Нина поймала на себе сочувствующий, понимающий взгляд Алика. Заметила, как Алик наклонился к Михаилу Борисовичу, что-то шепнул ему.
— Вы правы, — своим негромким, спокойным голосом подтвердил Шумаков. — Вы правы.
И вновь заговорил о покойном Сергее Артамоновиче. Другие гости поддержали его. Но Нина почти не слушала их. Зверьком посматривала она на всех и особенно на Алексея Никандровнча.
Противный старик! А может, он и прав… Каждой за себя, каждый для себя.
Профессиональные навыки проявляются подчас неожиданно. Телеграфист услышит прерывистый сигнал автомобиля, а в мозгу отложатся точки и тире, тире и точки азбуки Морзе. Парикмахер, уверенный, что он бреет незнакомого человека, вдруг узнает его по капризной или наоборот слишком податливой бороде.
Тимофей шел длинной, прямой тополиной аллеей. И она казалась ему вертикальной штольней. Тимофей был высотником. Он привык смотреть сверху, и поэтому нередко улицы опрокидывались в его сознании.

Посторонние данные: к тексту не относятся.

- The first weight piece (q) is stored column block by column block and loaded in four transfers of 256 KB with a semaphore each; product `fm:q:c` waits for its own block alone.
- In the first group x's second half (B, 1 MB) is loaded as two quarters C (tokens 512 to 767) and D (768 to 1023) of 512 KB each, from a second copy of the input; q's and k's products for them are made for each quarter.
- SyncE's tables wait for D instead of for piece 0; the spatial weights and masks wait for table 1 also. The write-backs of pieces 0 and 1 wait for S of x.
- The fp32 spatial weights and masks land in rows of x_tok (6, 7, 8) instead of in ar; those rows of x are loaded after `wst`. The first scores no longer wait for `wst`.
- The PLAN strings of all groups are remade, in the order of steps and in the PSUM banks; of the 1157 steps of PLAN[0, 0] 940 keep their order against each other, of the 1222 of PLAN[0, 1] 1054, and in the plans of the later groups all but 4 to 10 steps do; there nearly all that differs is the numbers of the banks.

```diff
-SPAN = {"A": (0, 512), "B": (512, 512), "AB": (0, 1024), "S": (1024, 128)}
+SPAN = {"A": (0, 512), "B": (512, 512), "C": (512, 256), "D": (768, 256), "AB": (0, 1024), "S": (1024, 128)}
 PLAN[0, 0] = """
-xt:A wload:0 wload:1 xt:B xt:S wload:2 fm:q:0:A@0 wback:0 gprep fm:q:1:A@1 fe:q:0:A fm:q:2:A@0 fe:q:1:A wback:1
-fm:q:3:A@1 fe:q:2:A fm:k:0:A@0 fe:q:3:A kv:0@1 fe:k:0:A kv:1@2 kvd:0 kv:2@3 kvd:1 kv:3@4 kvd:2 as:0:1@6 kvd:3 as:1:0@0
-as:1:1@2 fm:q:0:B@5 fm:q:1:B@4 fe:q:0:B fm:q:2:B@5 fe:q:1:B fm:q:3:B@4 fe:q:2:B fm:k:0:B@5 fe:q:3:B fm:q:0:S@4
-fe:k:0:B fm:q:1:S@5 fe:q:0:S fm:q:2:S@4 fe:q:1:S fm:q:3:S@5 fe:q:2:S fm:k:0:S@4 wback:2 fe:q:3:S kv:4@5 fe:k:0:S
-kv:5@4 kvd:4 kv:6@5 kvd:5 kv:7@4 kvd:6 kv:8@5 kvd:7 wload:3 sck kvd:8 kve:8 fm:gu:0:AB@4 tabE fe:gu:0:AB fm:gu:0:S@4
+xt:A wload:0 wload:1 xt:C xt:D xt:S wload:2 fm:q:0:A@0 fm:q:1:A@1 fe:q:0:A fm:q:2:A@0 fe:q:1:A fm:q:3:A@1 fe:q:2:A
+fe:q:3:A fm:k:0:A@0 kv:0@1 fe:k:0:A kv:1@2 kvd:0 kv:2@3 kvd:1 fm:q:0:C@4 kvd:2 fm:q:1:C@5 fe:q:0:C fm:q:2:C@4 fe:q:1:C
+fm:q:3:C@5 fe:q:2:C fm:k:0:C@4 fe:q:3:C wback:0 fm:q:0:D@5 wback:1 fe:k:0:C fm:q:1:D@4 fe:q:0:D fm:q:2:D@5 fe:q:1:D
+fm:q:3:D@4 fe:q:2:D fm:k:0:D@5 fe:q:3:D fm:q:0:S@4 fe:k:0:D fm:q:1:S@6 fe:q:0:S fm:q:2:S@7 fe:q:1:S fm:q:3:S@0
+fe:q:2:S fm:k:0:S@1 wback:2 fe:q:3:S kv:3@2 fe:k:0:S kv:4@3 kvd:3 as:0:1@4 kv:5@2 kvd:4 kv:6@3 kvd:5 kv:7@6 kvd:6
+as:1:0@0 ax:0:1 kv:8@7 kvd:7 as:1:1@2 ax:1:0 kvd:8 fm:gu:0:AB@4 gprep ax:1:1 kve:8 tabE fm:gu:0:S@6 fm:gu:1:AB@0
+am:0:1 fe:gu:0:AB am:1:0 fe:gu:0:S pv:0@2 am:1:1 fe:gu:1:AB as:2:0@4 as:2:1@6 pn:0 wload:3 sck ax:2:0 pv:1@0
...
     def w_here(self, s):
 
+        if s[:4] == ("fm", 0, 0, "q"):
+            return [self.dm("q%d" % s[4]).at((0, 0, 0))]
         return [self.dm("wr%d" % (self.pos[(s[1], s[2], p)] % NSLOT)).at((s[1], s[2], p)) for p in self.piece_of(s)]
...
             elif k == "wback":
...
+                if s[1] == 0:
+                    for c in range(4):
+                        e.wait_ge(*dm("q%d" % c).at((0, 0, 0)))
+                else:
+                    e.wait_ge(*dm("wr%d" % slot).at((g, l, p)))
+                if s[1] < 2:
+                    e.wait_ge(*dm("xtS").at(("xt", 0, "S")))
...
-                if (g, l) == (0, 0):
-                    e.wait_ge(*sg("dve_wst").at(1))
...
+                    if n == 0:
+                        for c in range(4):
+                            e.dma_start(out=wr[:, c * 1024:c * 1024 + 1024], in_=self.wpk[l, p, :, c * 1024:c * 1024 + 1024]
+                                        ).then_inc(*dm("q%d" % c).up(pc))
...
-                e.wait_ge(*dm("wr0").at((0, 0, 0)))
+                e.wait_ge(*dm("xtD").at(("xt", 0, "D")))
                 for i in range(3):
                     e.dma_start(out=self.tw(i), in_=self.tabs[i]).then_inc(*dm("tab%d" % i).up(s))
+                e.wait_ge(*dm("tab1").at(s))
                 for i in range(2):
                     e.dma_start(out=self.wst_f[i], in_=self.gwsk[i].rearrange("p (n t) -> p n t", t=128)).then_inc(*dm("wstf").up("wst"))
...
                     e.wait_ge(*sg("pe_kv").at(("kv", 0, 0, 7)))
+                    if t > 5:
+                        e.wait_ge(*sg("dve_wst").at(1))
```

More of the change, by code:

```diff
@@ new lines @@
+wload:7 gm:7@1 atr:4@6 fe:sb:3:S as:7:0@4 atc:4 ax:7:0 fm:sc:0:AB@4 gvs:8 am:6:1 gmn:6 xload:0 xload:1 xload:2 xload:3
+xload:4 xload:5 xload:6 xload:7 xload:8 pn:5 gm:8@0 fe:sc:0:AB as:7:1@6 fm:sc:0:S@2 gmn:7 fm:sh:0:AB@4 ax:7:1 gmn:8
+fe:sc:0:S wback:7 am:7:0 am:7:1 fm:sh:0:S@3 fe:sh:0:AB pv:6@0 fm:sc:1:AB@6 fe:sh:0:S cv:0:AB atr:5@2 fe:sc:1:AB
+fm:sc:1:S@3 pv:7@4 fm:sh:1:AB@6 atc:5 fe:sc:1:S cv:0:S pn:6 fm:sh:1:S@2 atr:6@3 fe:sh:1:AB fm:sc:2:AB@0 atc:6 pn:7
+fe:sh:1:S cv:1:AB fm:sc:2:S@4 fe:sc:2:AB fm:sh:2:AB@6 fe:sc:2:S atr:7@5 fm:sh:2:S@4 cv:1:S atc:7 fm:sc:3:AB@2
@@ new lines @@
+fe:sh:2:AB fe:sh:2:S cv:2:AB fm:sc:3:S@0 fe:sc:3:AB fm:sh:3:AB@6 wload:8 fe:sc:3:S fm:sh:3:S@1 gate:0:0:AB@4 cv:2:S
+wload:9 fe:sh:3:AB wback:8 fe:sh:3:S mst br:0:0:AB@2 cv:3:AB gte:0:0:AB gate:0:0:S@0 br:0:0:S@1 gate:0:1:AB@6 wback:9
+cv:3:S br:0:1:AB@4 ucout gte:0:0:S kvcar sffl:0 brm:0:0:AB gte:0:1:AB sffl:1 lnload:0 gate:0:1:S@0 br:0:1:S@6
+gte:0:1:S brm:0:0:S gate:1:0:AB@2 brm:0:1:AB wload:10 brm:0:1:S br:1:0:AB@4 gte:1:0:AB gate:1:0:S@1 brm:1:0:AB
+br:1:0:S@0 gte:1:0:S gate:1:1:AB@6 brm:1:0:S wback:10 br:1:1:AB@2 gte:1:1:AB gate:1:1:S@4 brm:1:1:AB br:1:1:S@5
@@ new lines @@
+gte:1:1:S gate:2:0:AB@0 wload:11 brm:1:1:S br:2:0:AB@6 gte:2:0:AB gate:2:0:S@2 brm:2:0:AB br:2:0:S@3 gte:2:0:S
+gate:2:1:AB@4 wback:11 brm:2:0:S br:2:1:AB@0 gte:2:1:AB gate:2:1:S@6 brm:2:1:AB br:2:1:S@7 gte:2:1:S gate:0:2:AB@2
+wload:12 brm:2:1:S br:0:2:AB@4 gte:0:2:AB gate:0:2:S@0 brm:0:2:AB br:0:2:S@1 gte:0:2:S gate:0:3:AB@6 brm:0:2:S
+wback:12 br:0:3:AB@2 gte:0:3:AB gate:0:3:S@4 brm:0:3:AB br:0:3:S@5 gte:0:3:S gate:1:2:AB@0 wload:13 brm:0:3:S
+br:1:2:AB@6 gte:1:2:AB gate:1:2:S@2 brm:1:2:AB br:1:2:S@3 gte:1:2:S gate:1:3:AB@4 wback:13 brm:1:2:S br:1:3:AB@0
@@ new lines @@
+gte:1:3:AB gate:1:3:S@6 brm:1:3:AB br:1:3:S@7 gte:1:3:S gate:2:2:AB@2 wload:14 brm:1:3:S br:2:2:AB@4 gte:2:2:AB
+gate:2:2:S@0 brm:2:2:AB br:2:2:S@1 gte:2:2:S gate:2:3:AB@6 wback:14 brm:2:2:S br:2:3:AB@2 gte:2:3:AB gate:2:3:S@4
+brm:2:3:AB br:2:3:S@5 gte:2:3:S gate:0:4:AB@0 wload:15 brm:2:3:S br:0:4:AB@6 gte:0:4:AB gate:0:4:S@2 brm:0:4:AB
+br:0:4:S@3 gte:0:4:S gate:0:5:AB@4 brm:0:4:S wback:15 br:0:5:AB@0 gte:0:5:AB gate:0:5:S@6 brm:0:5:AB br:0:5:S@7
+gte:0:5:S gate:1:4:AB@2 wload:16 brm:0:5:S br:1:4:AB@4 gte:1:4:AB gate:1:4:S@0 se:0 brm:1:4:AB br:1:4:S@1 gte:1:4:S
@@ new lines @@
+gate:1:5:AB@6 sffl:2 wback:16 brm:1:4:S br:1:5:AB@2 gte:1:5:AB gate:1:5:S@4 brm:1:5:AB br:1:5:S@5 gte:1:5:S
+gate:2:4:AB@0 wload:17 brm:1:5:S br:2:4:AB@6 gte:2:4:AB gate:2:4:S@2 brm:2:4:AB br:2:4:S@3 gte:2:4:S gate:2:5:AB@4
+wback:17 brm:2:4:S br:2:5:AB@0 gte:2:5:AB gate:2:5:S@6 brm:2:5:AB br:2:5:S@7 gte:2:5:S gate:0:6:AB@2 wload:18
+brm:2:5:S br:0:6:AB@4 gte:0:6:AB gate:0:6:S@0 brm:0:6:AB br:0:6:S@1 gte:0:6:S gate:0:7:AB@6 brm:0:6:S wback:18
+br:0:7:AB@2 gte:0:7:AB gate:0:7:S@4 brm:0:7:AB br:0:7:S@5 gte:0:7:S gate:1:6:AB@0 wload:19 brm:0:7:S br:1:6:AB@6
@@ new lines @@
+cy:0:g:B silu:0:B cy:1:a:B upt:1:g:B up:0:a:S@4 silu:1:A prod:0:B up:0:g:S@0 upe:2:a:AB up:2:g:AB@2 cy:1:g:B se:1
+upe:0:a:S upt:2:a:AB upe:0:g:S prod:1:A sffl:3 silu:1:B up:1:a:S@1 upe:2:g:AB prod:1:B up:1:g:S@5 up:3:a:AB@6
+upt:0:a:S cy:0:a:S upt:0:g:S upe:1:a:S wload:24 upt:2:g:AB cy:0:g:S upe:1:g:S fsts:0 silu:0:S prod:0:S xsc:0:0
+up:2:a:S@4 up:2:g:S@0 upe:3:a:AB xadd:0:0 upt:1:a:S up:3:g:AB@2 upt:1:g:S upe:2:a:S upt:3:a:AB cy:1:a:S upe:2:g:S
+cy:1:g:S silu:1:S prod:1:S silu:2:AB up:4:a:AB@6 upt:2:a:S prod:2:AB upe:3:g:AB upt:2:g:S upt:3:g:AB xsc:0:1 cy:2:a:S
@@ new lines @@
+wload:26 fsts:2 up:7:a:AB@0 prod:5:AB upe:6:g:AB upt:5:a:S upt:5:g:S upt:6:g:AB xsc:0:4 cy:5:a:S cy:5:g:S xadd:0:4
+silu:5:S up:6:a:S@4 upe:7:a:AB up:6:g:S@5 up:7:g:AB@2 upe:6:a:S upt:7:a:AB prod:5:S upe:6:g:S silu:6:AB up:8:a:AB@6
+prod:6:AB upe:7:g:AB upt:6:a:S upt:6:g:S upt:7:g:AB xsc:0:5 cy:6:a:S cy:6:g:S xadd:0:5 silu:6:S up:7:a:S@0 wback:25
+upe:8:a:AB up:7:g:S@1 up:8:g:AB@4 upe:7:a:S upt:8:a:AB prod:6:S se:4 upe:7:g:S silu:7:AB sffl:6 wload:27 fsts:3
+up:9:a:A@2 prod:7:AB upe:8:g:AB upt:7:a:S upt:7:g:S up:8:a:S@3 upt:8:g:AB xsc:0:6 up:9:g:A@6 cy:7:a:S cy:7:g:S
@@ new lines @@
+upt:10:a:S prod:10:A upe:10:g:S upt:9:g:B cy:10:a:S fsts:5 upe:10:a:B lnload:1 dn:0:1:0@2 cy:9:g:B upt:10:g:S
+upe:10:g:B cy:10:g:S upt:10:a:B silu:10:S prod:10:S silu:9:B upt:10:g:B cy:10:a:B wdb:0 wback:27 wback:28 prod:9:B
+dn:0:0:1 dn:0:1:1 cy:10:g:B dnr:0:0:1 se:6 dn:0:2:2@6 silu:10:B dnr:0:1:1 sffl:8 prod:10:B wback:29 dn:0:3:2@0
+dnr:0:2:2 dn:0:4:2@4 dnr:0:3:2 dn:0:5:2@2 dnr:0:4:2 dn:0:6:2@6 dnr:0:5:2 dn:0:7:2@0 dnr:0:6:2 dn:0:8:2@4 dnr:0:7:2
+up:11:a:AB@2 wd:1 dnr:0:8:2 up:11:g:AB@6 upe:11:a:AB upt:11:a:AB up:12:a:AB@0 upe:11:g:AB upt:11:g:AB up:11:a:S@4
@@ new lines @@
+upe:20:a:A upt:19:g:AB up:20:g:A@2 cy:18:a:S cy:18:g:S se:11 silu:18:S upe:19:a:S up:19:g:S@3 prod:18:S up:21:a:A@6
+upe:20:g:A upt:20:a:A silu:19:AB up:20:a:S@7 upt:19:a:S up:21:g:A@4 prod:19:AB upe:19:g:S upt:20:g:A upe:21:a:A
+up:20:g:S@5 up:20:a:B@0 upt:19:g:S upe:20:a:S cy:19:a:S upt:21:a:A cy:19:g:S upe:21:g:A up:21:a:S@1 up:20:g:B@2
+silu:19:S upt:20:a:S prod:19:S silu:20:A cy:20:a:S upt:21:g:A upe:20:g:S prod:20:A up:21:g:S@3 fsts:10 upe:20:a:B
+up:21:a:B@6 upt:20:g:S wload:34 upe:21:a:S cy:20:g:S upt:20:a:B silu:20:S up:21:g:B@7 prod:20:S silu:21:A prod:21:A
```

Тимофей шел на работу. Путь был неблизкий. Семиэтажка общежития, в одной из скромных комнат которого стоит его по-солдатски заправленная койка, находится неподалеку от новой теплоэлектроцентрали. В прошлом году Тимофей изучил каждую щербинку на крыше своего дома. Она как на ладони была видна с турбины ТЭЦ. А нынче бригаду высотников перевели на стройку механического завода. Коренастые корпуса поднимались в лесу, в противоположном конце города. Строители добирались туда в заводских маленьких, но неправдоподобно вместительных и вертких, словно беспозвоночных, автобусах.
Тимофей иногда, правда не часто, проделывал этот путь пешком. В большинстве случаев это был обратный путь. Утром он успевал только позавтракать и добежать до автобусной остановки. К тому же с утра надо беречь силы. Высотник должен быть всегда в хорошей форме.